Send Sunil Dutta Back to the Police Academy… or Not

by | Aug 21, 2014

Duttadiploma

Sunil Dutta, who has worked 17 years in the Los Angeles Police Department, has some advice for anyone encountering him on the job: do whatever I say and don’t complain, or I will hurt or kill you.

Here is Dutta’s advice, in his own words, from his Tuesday Washington Post editorial:

Even though it might sound harsh and impolitic, here is the bottom line: if you don’t want to get shot, tased, pepper-sprayed, struck with a baton or thrown to the ground, just do what I tell you. Don’t argue with me, don’t call me names, don’t tell me that I can’t stop you, don’t say I’m a racist pig, don’t threaten that you’ll sue me and take away my badge. Don’t scream at me that you pay my salary, and don’t even think of aggressively walking towards me. Most field stops are complete in minutes. How difficult is it to cooperate for that long?

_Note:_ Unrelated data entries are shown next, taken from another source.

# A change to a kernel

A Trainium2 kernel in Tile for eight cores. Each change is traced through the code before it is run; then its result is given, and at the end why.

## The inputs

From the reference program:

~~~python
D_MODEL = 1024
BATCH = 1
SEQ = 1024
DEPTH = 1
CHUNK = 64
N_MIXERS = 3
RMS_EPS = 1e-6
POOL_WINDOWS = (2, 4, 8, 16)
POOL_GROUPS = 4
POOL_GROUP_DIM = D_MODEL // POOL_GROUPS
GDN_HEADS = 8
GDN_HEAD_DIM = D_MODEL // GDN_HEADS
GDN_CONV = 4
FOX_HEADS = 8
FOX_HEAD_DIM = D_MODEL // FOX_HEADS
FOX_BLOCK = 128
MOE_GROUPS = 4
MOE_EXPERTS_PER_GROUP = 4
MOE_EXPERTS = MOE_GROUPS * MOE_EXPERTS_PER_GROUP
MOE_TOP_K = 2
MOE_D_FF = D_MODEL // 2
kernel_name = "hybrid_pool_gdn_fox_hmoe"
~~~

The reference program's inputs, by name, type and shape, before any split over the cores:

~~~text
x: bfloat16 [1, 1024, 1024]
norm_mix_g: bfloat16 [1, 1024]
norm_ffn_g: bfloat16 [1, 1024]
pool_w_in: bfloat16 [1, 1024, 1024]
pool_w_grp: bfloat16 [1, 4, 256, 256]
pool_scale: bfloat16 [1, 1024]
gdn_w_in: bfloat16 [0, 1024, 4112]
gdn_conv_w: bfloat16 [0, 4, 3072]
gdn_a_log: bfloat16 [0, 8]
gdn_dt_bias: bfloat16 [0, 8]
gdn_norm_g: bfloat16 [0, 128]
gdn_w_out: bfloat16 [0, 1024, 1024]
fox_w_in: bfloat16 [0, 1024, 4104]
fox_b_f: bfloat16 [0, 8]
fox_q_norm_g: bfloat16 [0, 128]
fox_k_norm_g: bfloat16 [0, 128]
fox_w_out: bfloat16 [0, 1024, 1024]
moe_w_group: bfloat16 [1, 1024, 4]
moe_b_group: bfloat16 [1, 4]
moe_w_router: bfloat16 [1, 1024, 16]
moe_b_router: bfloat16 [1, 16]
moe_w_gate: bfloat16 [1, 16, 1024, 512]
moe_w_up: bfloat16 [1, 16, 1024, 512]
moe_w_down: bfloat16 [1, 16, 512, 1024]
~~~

Revealingly, every action Dutta says a person he confronts should refrain from taking is a nonviolent action. In contrast, every action Dutta says he, as a cop, may take in response is violent — an assault or a murder.

Dutta’s advice amounts to this: Give up on exercising any of your rights — even the right to free speech — and act as an absolute slave when a cop accosts you.

Reading Dutta’s outrageous advice, one is tempted to say he should be sent back to the police academy to learn the basics. But, things have changed in America with the rise of SWAT. Dutta pretty much is the police academy. He is an adjunct professor of homeland security and criminal justice at Colorado Technical University in addition to working for the LAPD. Dutta’s biography on the university website relates:

Dr. Dutta’s teaching experience goes back two decades and includes teaching police academy instructors as well as high-level police and military professionals at the International Law Enforcement Academy. He has taught at all levels, including high school, community college, and university.

Dutta’s disturbing views are commonplace among police due to a dangerous change in attitude that has swept through the police profession over the last few decades. Rutherford Institute President John W. Whitehead explores this change and how it is reinforced in modern police education in his June article “Just Shoot: The Mindset Responsible for Turning Search Warrants into Death Warrants, and SWAT Teams into Death Squads.” While it is absolutely worthwhile to read Whitehead’s entire revealing article, a couple paragraphs jump out as particularly relevant:

Yet the tension inherent in most civilian-police encounter these days can’t be blamed exclusively on law enforcement’s growing reliance on SWAT teams. It goes far deeper, to a transformation in the way police view themselves and their line of duty. Specifically, what we’re dealing with today is a skewed shoot-to-kill mindset in which police, trained to view themselves as warriors or soldiers in a war, whether against drugs, or terror, or crime, must “get” the bad guys—i.e., anyone who is a potential target—before the bad guys get them. The result is a spike in the number of incidents in which police shoot first, and ask questions later.

If ever there were a time to de-militarize and de-weaponize police forces, it’s now, starting at the local level, with local governments and citizens reining in local police. The same goes for scaling back on the mindset adopted by cops that they are the law and should be revered, feared and obeyed.

Dutta’s editorial is one more indication that police brutality in America is not just the result of “a few bad cops.” Instead, it is caused in large part by serious institutional problems arising from changes in how cops are taught to perform their jobs and how cops view their interactions with other people.

These institutional problems create danger. They make police brutality more likely, and they drive people to act out of fear — as Dutta recommends — as cops’ slaves instead of as free individuals with rights including rights against self-incrimination and warrantless searches.

This danger is compounded by the US government delivering weapons of war to local police throughout America without even the semblance of restraint.

To substantially reduce police brutality, the understanding must be restored among the vast majority of police that the disturbing views Dutta expresses in his editorial are unacceptable in the police profession.

Author

  • Adam Dick

    Adam worked from 2003 through 2013 as a legislative aide for Rep. Ron Paul. Previously, he was a member of the Wisconsin State Board of Elections, a co-manager of Ed Thompson's 2002 Wisconsin governor campaign, and a lawyer in New York and Connecticut.